Tout à coup il eut envie d’y entrer pour se rappeler et ressentir comment c’était avant. Dedans ça sentait l’urine évidemment. Des détritus jonchaient le sol et les parois étaient recouvertes de graffitis bafouillants et vicieux. Ça lui était égal, car il se sentait à l’abri dans cette cabine puante. Il souleva le récepteur et se réjouit d’entendre une tonalité. Son passé refluait avec douceur, la nostalgie aussi.

« Clic-tap, clic-tap, clic-tap, clic-tap, clic-tap … » Un bruit étrange venant de la rue interrompit la mélodie de ses souvenirs. « Toc-toc !, et voilà qu’on frappe maintenant !» Agacé il se retourna pour voir qui le dérangeait. Derrière la vitre sale une mince silhouette grisâtre se dessinait. L’intrus ouvrit la porte doucement et lança dans un sourire « Happy New Year ! » L’homme désormais excédé s’apprêtait à chasser le perturbateur lorsqu’il remarqua que ce dernier qui s’appuyait sur des béquilles n’avait qu’une jambe. Jaugeant sa mine chafouine, ses hardes, ses cheveux fous et ses mauvaises dents, il comprit en cinq secondes. C’était un junky.

Il sortit de son refuge et répondit en souriant (même s’il sentait les larmes lui piquer la gorge)

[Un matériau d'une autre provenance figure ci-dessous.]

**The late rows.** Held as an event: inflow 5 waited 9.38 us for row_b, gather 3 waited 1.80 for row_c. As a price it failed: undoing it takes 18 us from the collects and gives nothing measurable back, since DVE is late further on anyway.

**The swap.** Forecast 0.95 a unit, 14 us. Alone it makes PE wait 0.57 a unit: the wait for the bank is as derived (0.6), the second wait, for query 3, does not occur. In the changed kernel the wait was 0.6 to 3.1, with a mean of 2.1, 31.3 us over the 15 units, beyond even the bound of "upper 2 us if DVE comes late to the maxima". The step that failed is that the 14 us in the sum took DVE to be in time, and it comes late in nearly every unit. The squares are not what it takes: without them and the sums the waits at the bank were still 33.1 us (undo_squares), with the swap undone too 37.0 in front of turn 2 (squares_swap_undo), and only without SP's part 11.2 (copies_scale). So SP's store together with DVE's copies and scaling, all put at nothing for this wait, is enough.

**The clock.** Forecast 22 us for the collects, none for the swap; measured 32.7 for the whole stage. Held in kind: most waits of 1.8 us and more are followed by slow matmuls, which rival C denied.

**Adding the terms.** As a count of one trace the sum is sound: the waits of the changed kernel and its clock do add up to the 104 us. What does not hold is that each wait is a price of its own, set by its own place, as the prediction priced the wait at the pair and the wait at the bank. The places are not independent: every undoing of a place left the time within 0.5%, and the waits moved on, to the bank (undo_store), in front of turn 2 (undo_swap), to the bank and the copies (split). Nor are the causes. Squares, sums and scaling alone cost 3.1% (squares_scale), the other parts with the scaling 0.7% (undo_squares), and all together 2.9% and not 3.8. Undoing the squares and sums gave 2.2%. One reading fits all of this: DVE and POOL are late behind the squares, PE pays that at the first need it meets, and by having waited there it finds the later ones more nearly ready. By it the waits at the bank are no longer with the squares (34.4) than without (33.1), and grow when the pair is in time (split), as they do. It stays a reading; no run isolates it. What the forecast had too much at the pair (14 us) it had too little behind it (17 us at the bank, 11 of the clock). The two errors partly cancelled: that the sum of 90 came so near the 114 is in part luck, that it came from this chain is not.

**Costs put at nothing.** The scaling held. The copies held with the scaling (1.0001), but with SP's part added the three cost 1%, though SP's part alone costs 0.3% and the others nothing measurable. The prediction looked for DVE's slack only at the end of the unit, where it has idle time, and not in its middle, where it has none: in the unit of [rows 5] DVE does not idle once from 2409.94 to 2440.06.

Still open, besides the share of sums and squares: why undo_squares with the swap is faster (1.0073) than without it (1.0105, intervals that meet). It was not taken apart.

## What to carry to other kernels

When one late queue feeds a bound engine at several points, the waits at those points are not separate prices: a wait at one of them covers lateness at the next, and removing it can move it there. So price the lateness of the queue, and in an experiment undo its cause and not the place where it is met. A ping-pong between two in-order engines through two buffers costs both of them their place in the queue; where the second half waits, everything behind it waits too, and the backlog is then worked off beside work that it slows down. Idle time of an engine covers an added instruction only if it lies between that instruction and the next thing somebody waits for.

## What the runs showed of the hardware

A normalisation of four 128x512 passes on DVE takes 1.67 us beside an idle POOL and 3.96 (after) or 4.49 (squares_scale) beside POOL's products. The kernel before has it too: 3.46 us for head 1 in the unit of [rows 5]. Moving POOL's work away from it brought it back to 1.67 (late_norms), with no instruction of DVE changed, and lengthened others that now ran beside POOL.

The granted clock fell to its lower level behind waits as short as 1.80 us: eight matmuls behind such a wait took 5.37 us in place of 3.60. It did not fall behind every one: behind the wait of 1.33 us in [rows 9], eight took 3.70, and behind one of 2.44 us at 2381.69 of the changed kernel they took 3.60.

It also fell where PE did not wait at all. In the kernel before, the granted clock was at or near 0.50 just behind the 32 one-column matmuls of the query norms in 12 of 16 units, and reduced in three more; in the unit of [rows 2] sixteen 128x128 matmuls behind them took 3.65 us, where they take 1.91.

« Happy New Year ! » Puis ayant ravalé sa salive il regarda le paria dans les yeux et de lui dire:

– Tu sais moi aussi j’étais comme toi…un junky. Avant.

– Vraiment ?!

– Oui, c’est vrai.

– Oooh, c’est tellement dur cette vie ! C’est vraiment chiant. Comment tu as fait toi ? Pour t’en sortir.

– …

– Comment t’as fait ?

– La chance, juste la chance.

Les deux hommes se sont tus un moment. Le junky se racla la gorge, l’autre se mit à fourrager dans les poches de sa veste pour réunir tout l’argent qu’il pouvait. Il lui donna quelques billets et beaucoup de pièces. Quinze livres environ. L’invalide n’en croyait pas ses yeux. Reconnaissant il a tendu sa main pour serrer celle de son bienfaiteur avant de la retirer, honteux de cette pauvre main boursouflée et noire de crasse. Ils se saluèrent mal-à-l’aise et graves comme des hommes qui ont vu quelque chose d’interdit et font tout pour l’oublier. Puis chacun a repris son chemin.